Bolsonaro jamais será poeta
Bolsonaro fez saber que assinará o diploma do Prémio Camões a Chico Buarque até 2026. Ou seja, à maneira dos novos arrivistas do populismo, pratica a promessa que deixa no ar apenas a atmosfera da ameaça. Buarque já agradeceu o duplo louvor e eu afirmo que Camões certamente secundaria a ironia. Alguém duvida de que Camões, hoje em dia, faria poesia com a democracia? Para mim, é certo que sim.

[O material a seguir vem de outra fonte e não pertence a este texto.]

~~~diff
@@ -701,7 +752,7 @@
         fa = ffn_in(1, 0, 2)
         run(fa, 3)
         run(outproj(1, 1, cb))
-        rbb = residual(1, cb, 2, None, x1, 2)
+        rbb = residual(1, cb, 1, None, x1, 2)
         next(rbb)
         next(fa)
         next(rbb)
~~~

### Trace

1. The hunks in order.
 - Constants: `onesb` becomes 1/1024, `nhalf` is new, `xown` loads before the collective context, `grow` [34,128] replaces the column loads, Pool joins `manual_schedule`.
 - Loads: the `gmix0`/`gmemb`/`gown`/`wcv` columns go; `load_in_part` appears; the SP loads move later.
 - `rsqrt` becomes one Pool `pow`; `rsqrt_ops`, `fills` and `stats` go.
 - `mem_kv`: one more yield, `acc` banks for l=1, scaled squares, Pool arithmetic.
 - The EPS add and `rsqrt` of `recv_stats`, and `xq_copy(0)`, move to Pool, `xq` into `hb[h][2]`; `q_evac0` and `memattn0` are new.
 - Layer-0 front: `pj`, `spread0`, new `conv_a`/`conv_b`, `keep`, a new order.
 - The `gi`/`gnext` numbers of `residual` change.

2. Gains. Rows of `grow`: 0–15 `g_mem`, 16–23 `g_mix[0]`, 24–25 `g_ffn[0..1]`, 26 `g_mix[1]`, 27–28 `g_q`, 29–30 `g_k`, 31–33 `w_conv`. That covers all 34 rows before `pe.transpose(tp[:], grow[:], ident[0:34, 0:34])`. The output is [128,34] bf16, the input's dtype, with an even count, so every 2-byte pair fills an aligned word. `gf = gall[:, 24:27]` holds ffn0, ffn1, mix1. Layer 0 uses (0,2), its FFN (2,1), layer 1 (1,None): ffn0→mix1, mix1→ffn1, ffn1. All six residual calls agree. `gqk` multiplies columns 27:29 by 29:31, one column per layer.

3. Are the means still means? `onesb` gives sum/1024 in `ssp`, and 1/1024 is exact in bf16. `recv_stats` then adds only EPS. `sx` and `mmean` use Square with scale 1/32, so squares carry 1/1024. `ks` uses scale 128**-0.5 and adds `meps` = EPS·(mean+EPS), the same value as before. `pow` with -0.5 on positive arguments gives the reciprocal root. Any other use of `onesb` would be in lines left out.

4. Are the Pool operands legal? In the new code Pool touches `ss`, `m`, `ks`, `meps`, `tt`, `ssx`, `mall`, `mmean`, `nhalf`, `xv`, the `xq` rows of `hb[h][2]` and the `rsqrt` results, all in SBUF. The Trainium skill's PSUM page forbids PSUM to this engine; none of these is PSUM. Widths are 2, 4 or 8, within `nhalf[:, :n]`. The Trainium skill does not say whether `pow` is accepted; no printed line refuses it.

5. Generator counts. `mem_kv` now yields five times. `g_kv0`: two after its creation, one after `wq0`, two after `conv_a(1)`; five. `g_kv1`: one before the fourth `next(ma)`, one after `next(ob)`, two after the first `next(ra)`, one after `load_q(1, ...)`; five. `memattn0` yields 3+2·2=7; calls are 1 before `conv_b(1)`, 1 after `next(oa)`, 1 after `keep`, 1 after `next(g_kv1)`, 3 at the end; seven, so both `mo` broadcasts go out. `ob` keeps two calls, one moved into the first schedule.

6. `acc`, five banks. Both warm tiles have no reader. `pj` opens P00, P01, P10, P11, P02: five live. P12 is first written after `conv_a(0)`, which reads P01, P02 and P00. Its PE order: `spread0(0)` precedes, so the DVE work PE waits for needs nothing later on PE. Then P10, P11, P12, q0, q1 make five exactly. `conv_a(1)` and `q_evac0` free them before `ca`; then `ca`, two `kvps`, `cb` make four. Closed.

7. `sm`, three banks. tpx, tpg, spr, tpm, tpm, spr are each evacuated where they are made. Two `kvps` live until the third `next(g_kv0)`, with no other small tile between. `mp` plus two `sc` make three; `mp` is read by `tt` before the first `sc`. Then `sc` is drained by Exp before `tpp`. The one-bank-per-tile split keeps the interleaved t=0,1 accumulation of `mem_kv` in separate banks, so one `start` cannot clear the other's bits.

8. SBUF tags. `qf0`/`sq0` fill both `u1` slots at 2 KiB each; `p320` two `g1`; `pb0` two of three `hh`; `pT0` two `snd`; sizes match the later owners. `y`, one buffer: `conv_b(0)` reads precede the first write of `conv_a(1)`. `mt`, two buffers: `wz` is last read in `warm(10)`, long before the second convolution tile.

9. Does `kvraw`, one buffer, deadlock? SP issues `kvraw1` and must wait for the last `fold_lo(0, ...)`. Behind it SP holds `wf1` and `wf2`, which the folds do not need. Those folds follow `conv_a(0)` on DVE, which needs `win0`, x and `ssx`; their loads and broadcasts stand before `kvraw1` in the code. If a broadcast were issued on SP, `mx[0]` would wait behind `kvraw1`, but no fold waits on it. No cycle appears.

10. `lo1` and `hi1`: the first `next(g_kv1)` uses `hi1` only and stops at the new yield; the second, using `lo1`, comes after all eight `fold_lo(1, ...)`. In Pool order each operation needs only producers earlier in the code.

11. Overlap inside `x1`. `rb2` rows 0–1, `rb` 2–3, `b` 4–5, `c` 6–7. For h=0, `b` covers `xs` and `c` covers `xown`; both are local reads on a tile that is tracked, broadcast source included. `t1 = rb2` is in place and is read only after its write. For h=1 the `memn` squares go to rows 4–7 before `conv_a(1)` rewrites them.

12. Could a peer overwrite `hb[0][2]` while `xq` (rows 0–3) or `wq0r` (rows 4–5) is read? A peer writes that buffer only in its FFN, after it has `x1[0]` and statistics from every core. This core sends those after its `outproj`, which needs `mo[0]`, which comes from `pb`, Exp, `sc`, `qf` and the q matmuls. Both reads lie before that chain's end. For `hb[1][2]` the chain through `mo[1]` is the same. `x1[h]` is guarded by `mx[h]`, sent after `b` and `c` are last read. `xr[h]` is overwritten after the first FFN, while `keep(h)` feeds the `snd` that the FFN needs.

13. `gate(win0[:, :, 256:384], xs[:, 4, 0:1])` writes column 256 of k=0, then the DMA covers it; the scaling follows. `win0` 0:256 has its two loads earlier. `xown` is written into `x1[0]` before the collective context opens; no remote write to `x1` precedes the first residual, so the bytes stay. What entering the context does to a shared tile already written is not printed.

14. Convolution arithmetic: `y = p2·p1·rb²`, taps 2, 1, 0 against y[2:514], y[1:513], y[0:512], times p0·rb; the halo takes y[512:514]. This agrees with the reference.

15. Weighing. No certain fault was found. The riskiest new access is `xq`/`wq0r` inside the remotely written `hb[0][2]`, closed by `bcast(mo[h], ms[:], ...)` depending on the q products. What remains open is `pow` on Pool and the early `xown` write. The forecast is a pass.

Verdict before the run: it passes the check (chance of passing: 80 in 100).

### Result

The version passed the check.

A democracia, no mundo e como regime, vive cada vez mais o debate com os princípios que a defendem e lhe servem de suporte. Nós não somos exceção. Das eleições de domingo, a primeira conclusão tem de ser mesmo a de que Portugal votou, em todos os aspetos, pela pluralidade. Cabe a todos, como em 2015, interpretar esse voto. A diferença, agora, é talvez que essa perceção vai sempre ter de ser feita à luz do que foi a última legislatura e os resultados que Portugal alcançou. A geringonça foi inovadora na sua génese e na sua prática e alcançou projeção também por isso. A articulação em campanha dos seus integrantes despertou, por consequência, natural curiosidade. Essa atenção acabou, no entanto, por se esbater no mesmo horizonte da prática governativa recente – a lógica do diálogo construtivo. Todavia, isso não pode esconder o contexto hostil em que a oposição mergulhou a última campanha eleitoral. É claro que evidenciá-lo é tão útil como escondê-lo e, por isso, o melhor será refletir sobre o mesmo. O que ganharam todos os que se dedicaram a ignorar a revolução na economia portuguesa que nos mostrou a revisão, pelo INE, dos números do PIB desde 2016? E o que ganharam os portugueses com a austeridade e o correspondente desprezo pela necessidade de interpretar o contexto macroeconómico e a perceção das medidas e decisões adequadas, em função do mesmo, à indução do crescimento social pleno? Portugal votou pela recusa da proposta eleitoral cuja única sustentação era a redução da despesa sem especificar onde e em quê e sem outro âmbito de explicação que não o do milagre. Com a revisão em alta do crescimento económico e um crescimento acima do de Espanha desde 2017, como pôde a oposição reclamar mérito, falar do diabo ou dizer que o crescimento não era, afinal, “estrutural”?
Ao PSD e ao CDS resta a prestação de contas interna. O mito das “meias derrotas”, tal como o dos copos “meio cheios ou meio vazios”, já não ilude ninguém. O protagonismo da derrota só se ameniza pela dignidade com que se assume o mesmo. Às restantes forças políticas cabe lutar pela estabilidade plural para que Portugal as mandatou. A democracia, mais do que um resultado, é sempre um processo e, como a própria geringonça nos ensina, nunca poderá ser dada por finda. Como Buarque explica, é um pouco como a poesia, que nunca se poderá dar verdadeiramente por atingida.